(Data entries)
* * * * *

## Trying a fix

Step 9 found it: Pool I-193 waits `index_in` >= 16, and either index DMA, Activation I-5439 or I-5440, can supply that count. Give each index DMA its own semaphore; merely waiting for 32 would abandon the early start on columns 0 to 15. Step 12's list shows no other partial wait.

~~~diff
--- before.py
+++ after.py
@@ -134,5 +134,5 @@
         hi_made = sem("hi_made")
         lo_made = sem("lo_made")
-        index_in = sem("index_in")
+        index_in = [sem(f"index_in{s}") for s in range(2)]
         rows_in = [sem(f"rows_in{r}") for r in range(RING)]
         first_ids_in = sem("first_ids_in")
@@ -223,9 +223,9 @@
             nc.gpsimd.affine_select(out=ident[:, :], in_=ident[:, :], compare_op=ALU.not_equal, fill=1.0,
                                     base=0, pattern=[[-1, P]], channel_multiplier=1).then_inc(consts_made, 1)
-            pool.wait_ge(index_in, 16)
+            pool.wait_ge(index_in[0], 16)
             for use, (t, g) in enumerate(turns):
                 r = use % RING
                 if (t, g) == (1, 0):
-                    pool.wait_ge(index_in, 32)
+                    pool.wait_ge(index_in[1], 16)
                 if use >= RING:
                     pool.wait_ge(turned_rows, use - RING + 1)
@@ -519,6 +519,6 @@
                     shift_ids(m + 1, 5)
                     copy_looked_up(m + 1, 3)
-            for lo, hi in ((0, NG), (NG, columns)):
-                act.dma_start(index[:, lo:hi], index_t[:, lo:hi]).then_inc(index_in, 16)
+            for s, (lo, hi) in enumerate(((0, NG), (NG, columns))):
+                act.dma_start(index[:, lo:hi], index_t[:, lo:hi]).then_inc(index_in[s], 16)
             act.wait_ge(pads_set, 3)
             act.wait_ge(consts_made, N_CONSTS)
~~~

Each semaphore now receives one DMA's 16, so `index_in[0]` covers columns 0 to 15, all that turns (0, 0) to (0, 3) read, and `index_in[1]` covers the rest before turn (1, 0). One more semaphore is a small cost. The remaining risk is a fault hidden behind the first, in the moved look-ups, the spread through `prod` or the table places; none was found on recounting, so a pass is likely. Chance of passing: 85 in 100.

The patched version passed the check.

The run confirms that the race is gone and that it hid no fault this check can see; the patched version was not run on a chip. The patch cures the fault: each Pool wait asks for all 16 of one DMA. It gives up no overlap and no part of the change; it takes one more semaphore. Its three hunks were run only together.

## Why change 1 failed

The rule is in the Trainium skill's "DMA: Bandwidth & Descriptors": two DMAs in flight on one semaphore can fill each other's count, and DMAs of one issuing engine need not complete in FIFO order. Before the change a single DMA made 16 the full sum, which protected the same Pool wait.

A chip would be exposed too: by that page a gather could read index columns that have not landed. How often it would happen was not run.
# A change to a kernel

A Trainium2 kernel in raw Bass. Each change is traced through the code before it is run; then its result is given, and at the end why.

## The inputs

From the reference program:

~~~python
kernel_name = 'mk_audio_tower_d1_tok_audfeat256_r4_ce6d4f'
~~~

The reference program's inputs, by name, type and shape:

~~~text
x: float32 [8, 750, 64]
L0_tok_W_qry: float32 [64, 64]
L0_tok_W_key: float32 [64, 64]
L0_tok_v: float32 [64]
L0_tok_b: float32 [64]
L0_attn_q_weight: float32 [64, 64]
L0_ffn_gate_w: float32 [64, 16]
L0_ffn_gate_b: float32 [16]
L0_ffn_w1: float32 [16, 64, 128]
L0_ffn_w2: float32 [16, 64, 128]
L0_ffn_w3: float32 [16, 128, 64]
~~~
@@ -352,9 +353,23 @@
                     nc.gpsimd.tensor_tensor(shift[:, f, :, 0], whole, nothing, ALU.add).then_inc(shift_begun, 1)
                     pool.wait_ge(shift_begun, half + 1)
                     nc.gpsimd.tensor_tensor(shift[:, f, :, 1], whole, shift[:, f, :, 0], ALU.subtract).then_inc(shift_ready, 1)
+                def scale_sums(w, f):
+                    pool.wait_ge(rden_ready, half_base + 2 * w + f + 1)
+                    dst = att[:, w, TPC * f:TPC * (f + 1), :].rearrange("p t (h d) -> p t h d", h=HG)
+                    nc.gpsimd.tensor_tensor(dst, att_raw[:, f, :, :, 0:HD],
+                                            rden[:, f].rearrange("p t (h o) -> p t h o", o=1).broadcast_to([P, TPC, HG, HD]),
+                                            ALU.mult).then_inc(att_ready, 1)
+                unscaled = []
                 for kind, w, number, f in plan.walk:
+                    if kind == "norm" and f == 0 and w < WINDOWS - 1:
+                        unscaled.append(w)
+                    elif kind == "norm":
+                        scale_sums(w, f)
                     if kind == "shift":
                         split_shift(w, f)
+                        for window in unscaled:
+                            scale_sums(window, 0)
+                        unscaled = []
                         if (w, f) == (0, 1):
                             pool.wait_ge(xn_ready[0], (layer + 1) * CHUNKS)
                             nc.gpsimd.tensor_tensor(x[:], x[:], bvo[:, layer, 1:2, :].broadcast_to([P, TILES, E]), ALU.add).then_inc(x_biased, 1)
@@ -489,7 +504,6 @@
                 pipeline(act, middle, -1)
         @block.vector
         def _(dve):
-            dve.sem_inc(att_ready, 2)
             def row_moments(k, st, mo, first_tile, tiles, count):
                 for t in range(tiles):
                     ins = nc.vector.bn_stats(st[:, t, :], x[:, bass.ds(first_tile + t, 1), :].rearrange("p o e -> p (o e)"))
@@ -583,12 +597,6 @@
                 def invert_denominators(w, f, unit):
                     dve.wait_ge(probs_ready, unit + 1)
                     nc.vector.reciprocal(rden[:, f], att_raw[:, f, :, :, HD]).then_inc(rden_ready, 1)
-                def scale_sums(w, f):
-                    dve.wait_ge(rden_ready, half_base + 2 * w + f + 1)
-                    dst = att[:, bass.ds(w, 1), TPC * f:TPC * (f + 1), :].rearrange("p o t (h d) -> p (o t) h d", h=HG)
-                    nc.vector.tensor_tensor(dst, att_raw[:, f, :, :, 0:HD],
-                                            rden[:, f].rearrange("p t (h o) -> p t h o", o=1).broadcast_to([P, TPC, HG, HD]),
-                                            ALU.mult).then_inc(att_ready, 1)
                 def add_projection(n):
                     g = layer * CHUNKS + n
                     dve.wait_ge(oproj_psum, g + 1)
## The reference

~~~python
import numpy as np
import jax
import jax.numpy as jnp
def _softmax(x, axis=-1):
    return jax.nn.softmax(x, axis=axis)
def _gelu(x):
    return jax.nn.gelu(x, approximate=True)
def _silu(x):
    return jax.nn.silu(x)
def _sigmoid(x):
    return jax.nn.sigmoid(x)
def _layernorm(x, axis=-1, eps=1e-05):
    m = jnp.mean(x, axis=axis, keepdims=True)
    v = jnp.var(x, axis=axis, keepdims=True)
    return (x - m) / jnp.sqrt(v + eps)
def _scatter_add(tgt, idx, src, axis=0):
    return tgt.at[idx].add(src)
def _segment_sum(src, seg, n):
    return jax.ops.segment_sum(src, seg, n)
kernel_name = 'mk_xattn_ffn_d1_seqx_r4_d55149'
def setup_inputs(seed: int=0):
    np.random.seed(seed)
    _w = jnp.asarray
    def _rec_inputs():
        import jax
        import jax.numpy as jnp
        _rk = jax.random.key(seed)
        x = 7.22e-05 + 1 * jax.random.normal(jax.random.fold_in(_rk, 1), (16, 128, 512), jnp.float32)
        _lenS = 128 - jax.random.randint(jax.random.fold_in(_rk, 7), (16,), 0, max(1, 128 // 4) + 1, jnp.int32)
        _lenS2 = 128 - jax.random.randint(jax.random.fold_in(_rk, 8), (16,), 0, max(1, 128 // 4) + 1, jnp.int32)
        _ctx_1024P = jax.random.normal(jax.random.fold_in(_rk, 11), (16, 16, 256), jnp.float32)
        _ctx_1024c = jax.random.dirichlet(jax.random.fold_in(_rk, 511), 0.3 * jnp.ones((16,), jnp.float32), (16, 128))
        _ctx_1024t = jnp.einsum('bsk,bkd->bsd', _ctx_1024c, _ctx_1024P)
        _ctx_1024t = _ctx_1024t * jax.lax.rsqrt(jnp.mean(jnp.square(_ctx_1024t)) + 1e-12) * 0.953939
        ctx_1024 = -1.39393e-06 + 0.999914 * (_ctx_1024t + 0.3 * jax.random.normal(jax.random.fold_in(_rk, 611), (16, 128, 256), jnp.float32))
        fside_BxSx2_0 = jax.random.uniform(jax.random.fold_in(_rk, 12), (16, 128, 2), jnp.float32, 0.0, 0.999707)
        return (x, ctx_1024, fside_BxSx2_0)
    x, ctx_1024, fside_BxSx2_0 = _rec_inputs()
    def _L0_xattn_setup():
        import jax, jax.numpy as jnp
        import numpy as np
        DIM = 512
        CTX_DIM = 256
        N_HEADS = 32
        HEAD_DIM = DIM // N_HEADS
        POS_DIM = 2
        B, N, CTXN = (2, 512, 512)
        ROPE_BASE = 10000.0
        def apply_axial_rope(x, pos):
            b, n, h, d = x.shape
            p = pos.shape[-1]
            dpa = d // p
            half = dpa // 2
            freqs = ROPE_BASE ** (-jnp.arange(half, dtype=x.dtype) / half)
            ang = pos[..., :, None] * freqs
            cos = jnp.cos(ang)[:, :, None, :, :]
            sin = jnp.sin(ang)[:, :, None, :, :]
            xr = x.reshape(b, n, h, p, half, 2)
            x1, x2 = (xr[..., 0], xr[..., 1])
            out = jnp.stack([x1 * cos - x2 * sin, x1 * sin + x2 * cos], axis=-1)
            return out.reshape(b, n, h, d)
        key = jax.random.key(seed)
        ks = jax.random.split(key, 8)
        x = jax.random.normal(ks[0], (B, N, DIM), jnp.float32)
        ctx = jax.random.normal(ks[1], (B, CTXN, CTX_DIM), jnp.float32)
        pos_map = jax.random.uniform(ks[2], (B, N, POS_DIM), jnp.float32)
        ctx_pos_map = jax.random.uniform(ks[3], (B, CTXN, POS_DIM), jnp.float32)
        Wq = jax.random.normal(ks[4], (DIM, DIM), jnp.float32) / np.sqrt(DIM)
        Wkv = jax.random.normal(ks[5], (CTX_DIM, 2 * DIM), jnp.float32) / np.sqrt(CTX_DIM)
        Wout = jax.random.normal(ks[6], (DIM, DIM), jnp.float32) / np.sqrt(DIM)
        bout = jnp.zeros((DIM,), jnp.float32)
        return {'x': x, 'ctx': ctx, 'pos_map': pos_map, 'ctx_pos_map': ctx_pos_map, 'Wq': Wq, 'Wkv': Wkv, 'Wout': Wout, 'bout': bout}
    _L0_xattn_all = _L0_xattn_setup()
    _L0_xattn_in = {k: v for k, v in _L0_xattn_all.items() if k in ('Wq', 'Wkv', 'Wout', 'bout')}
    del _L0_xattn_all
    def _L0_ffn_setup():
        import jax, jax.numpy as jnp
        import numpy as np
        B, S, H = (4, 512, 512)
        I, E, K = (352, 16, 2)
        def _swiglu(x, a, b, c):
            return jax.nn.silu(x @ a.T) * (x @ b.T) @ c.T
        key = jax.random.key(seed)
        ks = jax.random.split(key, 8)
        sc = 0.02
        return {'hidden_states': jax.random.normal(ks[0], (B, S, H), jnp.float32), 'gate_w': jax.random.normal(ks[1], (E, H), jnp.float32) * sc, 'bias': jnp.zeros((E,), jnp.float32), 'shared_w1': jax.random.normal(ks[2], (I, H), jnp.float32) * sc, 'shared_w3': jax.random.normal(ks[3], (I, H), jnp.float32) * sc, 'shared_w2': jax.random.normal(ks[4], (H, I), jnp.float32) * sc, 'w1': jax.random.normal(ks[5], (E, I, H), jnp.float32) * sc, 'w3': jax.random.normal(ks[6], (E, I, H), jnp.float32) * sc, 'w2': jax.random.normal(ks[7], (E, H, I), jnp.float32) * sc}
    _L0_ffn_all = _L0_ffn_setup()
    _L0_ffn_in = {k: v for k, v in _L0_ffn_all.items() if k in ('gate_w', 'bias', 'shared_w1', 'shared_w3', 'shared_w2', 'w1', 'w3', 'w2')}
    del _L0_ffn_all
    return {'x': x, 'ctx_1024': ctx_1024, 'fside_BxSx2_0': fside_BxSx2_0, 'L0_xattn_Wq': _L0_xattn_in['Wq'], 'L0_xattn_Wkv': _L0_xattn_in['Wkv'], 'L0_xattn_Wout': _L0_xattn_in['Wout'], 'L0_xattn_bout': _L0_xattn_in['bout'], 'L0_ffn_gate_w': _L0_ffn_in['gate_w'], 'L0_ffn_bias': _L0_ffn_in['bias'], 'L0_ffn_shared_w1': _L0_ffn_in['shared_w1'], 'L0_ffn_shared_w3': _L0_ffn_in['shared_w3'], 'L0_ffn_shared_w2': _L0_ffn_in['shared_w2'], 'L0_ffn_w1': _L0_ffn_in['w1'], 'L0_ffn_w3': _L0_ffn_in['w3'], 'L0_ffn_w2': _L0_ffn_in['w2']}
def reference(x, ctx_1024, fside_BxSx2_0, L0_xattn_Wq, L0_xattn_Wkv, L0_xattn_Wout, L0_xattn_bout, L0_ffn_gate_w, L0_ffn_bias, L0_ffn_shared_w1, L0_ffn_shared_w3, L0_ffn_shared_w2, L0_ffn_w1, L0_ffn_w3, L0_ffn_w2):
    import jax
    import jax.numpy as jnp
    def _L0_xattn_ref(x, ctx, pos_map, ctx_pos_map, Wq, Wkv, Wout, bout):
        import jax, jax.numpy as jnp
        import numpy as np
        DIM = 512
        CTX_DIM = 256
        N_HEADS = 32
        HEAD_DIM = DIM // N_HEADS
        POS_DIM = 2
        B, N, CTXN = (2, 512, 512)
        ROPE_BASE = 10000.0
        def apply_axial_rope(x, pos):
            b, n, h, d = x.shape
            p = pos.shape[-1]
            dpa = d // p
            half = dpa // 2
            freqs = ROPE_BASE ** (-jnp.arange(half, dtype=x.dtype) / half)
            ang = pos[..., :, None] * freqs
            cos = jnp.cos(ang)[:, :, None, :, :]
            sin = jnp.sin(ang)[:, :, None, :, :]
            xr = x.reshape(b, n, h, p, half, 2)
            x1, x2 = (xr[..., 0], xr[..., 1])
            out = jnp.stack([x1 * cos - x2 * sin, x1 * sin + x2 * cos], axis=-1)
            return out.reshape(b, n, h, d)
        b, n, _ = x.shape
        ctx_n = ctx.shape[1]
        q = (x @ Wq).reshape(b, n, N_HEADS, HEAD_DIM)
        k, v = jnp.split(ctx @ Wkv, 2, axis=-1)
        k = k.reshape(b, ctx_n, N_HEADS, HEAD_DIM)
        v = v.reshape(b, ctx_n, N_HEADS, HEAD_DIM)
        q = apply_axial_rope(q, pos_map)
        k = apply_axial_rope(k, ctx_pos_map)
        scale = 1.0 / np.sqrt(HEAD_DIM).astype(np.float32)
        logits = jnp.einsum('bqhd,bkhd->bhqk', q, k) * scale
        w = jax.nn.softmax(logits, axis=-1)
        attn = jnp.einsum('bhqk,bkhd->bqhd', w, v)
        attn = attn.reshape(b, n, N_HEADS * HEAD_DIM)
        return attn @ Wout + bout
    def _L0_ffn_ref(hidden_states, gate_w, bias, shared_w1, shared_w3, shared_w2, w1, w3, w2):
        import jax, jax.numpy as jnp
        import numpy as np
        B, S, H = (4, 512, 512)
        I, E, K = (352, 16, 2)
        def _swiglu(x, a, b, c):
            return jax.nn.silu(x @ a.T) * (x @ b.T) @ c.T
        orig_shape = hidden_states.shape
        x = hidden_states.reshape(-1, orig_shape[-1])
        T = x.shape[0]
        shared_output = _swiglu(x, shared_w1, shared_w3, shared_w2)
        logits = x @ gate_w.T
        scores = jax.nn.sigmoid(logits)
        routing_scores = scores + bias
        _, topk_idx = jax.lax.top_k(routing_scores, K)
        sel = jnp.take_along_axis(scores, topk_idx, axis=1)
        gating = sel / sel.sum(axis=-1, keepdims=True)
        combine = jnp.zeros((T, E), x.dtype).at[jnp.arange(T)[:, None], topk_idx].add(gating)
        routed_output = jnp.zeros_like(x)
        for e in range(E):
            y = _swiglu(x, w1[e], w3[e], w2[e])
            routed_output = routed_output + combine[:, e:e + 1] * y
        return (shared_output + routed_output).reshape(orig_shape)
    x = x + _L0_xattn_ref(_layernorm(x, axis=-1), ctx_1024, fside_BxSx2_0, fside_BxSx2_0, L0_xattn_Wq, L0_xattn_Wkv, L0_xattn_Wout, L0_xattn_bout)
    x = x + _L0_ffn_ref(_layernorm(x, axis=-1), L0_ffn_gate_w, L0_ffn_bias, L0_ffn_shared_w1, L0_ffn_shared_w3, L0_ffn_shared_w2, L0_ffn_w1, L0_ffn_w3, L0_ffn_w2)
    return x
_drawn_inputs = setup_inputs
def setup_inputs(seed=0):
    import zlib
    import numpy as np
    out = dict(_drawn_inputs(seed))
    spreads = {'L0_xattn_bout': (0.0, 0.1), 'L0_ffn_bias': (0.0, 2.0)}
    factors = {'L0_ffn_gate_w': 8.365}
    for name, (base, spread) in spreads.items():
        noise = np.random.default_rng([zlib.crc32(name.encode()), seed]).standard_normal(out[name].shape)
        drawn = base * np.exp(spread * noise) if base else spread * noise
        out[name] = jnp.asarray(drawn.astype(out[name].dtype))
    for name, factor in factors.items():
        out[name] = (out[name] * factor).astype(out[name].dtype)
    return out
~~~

* * * * *

=== Action item ===
Wherever "gating" appears in a line of the entries, copy that line.

=== Reply ===
        gating = sel / sel.sum(axis=-1, keepdims=True)
        combine = jnp.zeros((T, E), x.dtype).at[jnp.arange(T)[:, None], topk_idx].add(gating)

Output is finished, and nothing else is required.